### Input

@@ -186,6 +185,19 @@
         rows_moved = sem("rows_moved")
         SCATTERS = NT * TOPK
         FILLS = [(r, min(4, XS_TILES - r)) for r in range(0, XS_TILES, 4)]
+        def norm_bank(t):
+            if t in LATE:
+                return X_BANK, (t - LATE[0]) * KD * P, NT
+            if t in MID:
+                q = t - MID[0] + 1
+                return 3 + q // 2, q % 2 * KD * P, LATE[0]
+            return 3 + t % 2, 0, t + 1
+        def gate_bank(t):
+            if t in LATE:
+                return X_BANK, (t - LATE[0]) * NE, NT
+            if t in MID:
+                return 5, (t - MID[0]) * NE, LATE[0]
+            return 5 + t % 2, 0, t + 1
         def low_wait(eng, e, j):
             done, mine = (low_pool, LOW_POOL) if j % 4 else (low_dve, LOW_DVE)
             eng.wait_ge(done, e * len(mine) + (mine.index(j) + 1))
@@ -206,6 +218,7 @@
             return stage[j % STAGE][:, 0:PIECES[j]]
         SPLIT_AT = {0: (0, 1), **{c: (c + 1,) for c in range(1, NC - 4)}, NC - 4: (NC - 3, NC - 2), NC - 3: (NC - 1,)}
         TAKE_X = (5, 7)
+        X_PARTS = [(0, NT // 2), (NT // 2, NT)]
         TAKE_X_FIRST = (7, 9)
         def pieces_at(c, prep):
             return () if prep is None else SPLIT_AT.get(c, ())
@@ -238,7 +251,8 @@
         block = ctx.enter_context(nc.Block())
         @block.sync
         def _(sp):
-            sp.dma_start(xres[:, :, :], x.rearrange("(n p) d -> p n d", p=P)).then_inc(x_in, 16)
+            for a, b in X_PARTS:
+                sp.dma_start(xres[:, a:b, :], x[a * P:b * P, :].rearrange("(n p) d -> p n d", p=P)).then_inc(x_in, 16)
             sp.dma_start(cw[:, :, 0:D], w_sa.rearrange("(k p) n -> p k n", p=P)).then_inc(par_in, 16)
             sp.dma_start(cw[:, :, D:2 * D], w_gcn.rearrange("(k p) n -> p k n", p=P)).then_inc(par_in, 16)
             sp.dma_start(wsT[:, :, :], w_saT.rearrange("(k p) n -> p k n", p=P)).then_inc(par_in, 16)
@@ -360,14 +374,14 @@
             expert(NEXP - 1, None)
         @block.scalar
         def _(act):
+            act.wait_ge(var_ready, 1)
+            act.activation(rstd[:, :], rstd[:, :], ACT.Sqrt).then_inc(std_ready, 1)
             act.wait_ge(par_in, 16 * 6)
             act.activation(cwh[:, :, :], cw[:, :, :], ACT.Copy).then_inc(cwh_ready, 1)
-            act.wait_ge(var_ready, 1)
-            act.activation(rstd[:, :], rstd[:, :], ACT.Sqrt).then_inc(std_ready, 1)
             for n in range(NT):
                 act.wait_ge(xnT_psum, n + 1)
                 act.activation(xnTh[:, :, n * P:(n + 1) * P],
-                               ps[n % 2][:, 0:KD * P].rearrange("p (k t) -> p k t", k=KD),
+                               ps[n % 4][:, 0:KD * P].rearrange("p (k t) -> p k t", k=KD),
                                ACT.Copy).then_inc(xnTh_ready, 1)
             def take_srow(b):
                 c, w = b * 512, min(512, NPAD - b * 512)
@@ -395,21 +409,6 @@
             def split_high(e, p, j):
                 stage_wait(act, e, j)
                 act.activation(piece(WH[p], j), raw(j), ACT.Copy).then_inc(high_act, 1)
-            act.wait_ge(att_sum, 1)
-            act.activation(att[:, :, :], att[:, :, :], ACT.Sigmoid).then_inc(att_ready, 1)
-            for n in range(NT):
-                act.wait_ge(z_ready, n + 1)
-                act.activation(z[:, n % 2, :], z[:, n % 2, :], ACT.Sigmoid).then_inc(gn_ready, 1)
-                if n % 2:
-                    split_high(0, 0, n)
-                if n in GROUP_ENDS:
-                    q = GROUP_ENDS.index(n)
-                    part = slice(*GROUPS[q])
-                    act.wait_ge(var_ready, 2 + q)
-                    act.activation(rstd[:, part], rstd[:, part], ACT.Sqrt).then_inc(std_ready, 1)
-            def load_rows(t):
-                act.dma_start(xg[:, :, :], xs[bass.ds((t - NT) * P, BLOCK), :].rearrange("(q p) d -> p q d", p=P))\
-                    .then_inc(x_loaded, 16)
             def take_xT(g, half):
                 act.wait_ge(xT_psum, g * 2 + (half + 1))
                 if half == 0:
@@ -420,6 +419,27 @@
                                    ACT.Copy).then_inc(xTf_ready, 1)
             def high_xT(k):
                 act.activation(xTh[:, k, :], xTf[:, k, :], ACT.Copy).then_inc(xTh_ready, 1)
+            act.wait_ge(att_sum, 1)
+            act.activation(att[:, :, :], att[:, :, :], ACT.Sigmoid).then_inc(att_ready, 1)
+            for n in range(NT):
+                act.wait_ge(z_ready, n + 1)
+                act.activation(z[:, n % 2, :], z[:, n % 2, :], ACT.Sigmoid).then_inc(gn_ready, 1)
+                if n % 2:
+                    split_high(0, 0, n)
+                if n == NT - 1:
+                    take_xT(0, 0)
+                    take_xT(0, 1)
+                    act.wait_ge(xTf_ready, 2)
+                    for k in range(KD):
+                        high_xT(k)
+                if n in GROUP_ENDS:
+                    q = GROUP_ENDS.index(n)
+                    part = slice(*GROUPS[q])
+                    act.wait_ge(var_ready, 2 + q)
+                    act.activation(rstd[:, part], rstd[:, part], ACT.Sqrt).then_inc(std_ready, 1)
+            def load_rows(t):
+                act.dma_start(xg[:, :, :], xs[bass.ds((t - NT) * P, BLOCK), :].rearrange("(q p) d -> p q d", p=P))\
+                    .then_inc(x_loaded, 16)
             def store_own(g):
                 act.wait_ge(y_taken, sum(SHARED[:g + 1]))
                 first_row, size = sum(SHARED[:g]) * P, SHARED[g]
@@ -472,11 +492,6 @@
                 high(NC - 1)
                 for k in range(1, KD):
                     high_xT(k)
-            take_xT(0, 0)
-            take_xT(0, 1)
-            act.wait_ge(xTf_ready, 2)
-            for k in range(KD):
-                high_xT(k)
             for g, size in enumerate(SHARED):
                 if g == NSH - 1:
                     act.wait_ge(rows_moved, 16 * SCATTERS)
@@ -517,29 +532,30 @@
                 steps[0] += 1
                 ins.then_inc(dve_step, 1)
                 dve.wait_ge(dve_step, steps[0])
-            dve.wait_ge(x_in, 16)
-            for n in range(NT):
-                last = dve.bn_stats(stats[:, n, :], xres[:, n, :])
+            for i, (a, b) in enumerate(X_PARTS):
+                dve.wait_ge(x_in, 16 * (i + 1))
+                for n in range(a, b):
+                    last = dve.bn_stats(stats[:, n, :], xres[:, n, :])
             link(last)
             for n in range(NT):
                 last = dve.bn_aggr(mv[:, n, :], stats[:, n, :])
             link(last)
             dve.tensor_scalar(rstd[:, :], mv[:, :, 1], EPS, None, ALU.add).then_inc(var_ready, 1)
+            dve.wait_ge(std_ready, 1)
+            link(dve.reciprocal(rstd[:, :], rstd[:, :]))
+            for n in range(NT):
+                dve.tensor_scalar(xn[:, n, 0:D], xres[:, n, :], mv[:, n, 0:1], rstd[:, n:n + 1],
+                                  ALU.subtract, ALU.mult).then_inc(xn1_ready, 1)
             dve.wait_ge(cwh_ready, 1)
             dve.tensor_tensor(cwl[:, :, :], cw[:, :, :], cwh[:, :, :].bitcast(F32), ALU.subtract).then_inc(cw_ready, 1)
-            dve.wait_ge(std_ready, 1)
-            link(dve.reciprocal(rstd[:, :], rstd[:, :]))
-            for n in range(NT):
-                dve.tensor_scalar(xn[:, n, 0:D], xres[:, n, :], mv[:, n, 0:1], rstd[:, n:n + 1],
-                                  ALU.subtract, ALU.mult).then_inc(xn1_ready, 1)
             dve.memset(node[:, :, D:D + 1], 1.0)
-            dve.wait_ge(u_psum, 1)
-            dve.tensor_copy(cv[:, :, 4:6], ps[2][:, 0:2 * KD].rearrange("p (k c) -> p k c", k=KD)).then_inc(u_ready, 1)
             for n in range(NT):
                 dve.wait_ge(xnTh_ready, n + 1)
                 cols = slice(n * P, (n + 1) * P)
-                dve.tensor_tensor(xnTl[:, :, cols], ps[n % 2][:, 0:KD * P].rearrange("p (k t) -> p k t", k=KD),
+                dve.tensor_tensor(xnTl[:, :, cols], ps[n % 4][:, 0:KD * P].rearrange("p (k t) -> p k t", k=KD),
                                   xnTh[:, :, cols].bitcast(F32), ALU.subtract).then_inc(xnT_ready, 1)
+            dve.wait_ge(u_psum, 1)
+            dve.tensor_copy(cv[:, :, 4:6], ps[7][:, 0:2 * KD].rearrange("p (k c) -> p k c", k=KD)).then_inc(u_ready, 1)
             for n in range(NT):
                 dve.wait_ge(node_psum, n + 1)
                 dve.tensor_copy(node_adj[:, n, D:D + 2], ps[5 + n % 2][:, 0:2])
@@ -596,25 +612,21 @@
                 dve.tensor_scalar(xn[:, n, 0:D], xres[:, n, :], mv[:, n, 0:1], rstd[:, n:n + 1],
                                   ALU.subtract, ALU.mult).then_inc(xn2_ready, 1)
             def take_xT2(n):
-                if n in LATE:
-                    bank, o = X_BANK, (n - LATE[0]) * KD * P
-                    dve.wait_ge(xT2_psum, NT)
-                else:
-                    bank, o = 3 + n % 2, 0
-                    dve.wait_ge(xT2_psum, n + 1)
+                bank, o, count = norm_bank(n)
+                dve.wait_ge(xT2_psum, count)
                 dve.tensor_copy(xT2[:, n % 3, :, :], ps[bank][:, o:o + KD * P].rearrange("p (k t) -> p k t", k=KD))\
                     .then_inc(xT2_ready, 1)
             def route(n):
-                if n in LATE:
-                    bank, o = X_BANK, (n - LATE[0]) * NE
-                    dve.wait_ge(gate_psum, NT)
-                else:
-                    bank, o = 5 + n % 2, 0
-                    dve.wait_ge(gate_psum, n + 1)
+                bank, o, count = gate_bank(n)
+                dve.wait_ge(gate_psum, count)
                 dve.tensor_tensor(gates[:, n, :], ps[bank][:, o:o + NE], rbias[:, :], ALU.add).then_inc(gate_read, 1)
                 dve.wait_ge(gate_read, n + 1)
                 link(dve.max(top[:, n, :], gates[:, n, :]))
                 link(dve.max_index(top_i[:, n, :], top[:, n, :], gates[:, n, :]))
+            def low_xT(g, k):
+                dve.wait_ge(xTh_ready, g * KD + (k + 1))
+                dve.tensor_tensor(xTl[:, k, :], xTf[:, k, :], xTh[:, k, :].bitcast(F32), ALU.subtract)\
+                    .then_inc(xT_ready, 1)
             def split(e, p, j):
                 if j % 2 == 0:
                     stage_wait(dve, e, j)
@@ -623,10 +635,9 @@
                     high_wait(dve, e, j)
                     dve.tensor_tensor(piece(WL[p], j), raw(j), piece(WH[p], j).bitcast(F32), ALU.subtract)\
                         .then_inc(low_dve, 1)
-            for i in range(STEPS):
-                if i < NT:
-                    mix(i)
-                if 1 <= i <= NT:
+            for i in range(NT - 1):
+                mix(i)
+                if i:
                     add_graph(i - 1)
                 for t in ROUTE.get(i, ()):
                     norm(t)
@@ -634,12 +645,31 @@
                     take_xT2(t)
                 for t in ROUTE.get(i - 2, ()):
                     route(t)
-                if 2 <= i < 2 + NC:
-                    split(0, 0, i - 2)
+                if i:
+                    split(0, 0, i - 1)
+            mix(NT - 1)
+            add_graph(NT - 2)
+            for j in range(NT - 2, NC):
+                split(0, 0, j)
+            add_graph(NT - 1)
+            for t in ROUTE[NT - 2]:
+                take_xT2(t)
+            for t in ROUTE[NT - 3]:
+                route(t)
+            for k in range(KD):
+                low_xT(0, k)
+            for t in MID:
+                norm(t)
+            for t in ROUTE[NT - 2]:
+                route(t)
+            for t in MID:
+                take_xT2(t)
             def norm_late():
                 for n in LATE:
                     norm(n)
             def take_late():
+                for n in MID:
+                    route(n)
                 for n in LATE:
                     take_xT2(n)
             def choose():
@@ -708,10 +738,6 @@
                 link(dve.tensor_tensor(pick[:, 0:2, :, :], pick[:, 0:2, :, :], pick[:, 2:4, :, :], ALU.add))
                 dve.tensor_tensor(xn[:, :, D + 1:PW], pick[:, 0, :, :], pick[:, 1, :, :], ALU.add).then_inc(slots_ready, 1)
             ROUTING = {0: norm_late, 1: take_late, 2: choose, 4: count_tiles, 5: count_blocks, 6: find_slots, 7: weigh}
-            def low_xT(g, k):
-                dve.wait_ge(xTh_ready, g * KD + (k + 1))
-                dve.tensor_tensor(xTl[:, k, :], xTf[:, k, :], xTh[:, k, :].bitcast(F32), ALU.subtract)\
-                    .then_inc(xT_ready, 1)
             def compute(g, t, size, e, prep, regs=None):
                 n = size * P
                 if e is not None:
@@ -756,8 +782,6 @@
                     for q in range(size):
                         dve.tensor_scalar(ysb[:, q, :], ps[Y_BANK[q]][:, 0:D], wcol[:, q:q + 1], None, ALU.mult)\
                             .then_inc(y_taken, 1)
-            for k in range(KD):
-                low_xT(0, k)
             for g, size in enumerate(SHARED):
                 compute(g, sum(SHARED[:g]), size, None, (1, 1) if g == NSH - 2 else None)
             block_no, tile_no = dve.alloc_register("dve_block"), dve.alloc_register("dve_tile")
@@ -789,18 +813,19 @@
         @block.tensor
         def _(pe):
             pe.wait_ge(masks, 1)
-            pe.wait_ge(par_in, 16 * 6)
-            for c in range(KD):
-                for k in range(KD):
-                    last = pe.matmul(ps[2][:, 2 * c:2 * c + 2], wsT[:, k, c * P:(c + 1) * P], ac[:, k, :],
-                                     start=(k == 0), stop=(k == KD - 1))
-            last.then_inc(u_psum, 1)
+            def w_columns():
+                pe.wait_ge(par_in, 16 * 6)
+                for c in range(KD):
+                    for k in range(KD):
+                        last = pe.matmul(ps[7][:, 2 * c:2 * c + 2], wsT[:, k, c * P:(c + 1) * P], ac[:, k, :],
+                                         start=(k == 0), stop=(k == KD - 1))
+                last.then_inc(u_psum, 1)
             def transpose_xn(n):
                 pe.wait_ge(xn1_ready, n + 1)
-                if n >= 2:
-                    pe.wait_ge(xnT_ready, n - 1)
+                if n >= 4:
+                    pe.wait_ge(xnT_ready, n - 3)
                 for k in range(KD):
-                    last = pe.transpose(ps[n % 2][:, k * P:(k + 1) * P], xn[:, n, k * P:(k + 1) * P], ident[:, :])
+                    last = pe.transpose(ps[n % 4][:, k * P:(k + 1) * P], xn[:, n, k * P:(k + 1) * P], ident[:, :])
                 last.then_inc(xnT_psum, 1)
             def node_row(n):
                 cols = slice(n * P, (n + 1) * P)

######

About this task ▸
Starting at the line that contains "pe.wait_ge(xnT_ready, n - 1)", retype each line through the last one in the records, both included, and add nothing.

Output of the exercise ▸
-                    pe.wait_ge(xnT_ready, n - 1)
+                if n >= 4:
+                    pe.wait_ge(xnT_ready, n - 3)
                 for k in range(KD):
-                    last = pe.transpose(ps[n % 2][:, k * P:(k + 1) * P], xn[:, n, k * P:(k + 1) * P], ident[:, :])
+                    last = pe.transpose(ps[n % 4][:, k * P:(k + 1) * P], xn[:, n, k * P:(k + 1) * P], ident[:, :])
                 last.then_inc(xnT_psum, 1)
             def node_row(n):
                 cols = slice(n * P, (n + 1) * P)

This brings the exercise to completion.